▶ _Requirement_
What is needed is a copy of each line in the listing that contains "level".

▶ _Data_
◆ ◆ ◆ ◆ ◆ ◆ ◆
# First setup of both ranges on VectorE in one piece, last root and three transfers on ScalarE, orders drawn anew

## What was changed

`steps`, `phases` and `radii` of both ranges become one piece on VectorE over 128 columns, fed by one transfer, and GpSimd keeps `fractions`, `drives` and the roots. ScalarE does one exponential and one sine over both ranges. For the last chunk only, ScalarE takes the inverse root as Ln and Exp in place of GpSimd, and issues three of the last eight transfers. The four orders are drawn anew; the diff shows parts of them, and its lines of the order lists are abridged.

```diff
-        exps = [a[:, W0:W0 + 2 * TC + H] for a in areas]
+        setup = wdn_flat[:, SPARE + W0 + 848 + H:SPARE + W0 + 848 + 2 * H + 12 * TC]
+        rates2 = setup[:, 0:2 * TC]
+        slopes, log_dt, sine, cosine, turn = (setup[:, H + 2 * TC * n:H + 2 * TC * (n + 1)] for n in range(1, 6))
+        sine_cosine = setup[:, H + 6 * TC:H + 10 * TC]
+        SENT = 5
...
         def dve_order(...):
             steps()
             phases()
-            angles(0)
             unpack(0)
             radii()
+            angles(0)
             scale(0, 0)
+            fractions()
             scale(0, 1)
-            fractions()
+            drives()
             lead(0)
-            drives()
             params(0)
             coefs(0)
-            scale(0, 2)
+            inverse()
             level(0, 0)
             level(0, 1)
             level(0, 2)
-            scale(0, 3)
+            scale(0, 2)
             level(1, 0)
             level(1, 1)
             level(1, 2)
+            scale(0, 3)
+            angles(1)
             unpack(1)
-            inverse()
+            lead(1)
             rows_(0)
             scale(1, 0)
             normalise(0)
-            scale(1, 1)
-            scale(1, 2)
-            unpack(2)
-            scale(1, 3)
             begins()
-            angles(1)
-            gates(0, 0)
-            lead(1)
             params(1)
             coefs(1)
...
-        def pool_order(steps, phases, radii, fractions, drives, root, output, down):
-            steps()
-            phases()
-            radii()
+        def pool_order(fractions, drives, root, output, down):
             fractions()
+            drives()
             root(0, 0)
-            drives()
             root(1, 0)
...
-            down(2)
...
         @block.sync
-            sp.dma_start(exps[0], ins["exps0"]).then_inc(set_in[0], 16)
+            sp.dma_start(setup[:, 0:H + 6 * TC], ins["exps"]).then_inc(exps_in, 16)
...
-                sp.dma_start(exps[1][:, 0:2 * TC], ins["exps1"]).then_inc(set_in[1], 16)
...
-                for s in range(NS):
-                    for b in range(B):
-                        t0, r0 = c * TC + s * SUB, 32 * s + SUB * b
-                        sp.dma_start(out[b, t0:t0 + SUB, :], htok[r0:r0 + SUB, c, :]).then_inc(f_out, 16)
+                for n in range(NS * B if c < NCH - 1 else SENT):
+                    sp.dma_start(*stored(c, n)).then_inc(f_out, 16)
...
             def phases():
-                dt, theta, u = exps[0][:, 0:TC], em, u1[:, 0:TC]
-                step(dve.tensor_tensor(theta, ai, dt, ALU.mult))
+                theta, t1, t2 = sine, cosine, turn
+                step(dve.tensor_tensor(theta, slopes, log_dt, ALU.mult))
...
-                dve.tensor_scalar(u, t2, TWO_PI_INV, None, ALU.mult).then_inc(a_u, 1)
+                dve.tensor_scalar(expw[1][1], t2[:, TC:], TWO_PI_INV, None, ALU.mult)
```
◆ ◆ ◆ ◆ ◆ ◆ ◆
▶ _Written response_
             level(0, 0)
             level(0, 1)
             level(0, 2)
             level(1, 0)
             level(1, 1)
             level(1, 2)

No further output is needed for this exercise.